» EXERCISE BRIEF: Find how many lines below hold "ident", then state that number by itself.

(Excerpts from a dataset)
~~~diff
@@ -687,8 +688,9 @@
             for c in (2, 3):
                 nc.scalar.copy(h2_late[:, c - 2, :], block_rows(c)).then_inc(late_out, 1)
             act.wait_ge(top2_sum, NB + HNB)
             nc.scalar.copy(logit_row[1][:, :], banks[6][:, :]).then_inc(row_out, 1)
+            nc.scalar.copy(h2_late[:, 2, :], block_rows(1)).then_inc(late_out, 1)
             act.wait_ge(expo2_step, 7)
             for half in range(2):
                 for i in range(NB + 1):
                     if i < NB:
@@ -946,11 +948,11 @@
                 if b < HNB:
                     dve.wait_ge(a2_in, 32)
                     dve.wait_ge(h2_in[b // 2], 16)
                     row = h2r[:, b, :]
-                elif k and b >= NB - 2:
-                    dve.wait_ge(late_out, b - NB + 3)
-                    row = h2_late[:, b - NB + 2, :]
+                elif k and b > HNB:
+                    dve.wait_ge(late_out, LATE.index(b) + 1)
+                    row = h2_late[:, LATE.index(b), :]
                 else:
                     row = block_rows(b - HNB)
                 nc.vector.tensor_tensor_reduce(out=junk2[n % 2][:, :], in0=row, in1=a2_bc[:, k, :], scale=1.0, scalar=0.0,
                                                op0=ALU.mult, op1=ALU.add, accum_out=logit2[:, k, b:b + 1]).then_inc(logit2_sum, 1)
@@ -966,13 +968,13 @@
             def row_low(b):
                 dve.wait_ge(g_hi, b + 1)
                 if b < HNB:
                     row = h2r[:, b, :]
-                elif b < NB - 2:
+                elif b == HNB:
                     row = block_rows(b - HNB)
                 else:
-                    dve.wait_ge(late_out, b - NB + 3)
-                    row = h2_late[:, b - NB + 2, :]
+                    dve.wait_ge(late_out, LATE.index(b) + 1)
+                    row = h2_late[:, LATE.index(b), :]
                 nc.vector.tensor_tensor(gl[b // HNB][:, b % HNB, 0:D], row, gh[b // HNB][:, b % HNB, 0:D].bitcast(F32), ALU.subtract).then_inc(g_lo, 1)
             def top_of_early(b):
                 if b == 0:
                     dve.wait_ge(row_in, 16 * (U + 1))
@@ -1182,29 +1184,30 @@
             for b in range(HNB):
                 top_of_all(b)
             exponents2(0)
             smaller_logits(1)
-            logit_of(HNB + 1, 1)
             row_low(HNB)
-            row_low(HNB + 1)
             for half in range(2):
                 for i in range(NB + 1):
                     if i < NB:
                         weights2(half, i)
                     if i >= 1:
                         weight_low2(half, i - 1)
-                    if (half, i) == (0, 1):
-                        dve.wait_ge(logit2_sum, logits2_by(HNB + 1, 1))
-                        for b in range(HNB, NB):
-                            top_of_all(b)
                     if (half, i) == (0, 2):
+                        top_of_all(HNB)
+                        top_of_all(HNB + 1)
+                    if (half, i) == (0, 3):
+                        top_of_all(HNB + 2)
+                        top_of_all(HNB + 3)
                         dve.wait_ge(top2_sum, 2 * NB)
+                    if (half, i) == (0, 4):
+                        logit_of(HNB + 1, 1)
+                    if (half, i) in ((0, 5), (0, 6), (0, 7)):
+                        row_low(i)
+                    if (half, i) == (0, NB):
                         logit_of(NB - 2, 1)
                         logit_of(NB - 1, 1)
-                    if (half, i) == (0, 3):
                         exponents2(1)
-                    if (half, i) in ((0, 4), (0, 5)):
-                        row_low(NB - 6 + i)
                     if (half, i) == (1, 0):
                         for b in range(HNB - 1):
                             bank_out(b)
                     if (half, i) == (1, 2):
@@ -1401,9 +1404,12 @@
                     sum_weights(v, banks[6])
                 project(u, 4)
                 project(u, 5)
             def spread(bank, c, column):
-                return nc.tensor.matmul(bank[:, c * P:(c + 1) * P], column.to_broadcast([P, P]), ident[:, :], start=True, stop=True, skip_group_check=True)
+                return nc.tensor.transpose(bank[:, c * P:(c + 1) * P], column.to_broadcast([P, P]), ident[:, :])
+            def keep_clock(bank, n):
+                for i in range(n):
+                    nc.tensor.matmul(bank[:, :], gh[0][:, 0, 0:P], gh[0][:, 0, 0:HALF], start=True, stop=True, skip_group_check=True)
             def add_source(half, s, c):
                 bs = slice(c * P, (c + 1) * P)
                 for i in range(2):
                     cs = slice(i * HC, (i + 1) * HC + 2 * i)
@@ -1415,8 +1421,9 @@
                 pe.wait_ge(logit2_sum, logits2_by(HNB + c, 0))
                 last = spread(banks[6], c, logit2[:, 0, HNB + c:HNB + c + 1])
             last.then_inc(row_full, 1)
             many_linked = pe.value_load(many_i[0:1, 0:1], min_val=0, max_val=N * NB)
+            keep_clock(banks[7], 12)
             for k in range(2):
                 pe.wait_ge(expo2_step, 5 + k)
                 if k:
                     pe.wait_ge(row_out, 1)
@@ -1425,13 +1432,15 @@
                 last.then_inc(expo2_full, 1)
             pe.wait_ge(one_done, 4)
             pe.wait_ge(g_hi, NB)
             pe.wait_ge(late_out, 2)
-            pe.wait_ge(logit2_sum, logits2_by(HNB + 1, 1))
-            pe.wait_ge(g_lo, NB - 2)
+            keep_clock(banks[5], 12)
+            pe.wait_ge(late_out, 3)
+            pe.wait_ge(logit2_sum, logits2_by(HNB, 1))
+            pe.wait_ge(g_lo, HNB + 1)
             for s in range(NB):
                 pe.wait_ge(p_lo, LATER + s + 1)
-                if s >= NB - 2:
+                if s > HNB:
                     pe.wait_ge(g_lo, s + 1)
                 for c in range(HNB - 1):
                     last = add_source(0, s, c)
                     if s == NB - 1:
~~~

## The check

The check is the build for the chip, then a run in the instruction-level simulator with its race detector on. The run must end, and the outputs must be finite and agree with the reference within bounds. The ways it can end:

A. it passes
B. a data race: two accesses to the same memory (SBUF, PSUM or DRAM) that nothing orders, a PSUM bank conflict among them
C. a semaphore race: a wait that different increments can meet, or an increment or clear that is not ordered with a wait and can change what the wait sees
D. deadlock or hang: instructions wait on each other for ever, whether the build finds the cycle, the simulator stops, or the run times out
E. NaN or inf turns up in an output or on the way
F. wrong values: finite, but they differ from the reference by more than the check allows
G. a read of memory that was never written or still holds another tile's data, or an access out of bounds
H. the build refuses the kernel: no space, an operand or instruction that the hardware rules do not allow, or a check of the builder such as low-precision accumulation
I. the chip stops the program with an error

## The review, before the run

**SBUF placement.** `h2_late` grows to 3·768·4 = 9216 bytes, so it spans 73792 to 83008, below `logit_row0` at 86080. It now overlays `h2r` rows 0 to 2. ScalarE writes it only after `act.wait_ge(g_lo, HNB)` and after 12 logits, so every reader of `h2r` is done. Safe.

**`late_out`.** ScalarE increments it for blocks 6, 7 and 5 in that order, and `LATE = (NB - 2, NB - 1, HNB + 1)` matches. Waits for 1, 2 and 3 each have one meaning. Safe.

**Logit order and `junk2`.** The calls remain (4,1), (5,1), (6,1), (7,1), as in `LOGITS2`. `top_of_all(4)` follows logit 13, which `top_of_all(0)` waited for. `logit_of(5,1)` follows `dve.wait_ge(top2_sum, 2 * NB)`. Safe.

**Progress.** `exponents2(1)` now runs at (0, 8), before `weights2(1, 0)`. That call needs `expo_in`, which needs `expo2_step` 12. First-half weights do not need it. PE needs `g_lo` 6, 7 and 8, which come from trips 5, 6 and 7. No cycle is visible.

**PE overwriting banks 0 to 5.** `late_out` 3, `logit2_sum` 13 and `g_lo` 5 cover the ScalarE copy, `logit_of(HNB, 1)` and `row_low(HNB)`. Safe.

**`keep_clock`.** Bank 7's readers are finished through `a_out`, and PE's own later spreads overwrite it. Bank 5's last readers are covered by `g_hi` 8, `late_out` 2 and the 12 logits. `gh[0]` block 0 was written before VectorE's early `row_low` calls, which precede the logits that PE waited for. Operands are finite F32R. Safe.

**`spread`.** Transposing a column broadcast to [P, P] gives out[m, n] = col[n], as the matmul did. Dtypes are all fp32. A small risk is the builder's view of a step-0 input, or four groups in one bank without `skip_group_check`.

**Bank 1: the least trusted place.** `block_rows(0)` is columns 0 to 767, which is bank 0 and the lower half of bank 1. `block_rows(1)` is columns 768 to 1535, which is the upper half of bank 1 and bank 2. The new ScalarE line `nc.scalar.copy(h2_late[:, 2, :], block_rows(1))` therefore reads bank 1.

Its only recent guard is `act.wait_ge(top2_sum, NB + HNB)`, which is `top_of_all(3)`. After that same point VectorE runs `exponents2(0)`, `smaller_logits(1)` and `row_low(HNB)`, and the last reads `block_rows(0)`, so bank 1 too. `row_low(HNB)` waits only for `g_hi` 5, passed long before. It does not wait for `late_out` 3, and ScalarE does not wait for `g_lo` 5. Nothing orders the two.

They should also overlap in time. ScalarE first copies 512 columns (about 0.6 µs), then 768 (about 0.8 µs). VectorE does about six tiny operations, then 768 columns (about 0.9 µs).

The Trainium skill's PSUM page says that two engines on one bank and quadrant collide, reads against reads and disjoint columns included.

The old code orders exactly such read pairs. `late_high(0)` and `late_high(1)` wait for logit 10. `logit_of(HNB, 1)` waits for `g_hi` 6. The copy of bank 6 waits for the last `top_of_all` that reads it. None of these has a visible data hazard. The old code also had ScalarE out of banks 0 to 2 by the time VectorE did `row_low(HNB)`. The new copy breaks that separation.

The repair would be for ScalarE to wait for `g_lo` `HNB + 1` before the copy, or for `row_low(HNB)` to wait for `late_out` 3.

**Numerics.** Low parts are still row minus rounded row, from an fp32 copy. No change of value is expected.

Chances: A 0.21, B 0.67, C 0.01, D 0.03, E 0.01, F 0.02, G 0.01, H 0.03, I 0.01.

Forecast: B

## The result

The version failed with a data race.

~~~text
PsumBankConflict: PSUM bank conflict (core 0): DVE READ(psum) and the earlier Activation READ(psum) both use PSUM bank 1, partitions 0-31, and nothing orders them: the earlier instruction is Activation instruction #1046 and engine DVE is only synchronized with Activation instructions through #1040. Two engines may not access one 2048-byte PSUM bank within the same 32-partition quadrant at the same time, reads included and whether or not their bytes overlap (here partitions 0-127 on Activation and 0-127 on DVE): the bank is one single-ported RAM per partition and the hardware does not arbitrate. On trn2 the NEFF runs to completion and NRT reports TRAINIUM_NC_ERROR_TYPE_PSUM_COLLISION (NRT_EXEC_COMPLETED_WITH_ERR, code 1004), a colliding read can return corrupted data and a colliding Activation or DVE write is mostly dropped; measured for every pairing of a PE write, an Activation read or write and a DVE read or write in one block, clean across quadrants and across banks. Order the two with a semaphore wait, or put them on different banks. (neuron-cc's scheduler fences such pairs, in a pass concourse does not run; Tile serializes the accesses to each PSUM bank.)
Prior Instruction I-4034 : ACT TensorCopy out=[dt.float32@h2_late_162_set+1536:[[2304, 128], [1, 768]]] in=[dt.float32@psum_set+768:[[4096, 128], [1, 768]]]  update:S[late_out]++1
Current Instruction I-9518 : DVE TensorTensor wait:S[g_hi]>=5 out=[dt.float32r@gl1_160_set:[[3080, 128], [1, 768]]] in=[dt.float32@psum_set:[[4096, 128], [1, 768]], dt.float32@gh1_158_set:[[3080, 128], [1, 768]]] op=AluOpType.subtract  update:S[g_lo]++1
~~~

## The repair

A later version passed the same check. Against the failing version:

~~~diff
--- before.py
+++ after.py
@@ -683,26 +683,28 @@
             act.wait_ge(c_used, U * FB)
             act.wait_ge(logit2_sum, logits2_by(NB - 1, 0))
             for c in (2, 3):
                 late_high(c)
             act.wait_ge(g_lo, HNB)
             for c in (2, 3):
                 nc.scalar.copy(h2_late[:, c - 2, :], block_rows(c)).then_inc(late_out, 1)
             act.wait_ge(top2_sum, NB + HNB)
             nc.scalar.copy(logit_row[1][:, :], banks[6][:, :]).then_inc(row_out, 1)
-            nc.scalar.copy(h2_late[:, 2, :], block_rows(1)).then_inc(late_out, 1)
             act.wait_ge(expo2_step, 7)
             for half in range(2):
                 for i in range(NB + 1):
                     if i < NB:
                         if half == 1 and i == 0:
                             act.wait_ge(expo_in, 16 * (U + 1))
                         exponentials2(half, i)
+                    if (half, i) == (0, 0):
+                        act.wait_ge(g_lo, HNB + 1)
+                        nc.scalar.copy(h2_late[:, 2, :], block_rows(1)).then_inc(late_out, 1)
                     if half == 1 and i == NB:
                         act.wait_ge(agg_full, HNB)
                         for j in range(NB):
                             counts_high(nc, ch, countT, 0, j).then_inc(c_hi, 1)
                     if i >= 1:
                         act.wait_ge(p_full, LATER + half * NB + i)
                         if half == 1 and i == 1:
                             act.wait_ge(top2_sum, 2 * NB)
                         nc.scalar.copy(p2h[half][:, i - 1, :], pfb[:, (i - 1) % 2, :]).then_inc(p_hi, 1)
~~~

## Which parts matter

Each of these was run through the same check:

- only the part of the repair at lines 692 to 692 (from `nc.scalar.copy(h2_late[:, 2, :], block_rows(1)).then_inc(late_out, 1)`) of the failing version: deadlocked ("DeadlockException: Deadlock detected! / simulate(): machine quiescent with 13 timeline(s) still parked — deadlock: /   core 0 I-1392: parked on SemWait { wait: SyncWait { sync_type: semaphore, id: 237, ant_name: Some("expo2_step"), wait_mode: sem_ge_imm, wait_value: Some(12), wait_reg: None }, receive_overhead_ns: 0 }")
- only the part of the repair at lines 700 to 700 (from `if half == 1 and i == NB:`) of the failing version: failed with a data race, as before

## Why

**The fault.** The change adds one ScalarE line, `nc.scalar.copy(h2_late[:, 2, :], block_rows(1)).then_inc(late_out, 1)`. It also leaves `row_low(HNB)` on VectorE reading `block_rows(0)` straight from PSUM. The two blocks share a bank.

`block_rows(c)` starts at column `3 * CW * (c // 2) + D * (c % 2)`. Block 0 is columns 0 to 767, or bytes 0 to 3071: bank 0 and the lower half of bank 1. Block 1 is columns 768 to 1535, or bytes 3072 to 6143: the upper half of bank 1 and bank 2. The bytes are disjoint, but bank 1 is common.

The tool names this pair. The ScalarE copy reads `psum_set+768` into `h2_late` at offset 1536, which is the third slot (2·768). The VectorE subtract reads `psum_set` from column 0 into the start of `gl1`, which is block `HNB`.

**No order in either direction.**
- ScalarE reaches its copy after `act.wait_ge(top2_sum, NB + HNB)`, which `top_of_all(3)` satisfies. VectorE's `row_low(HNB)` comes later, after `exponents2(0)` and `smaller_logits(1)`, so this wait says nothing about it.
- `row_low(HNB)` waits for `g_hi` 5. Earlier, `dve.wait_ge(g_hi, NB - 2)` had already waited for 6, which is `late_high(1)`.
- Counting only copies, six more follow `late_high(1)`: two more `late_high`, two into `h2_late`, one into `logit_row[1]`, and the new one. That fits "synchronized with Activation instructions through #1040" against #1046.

» SOLUTION BELOW: 2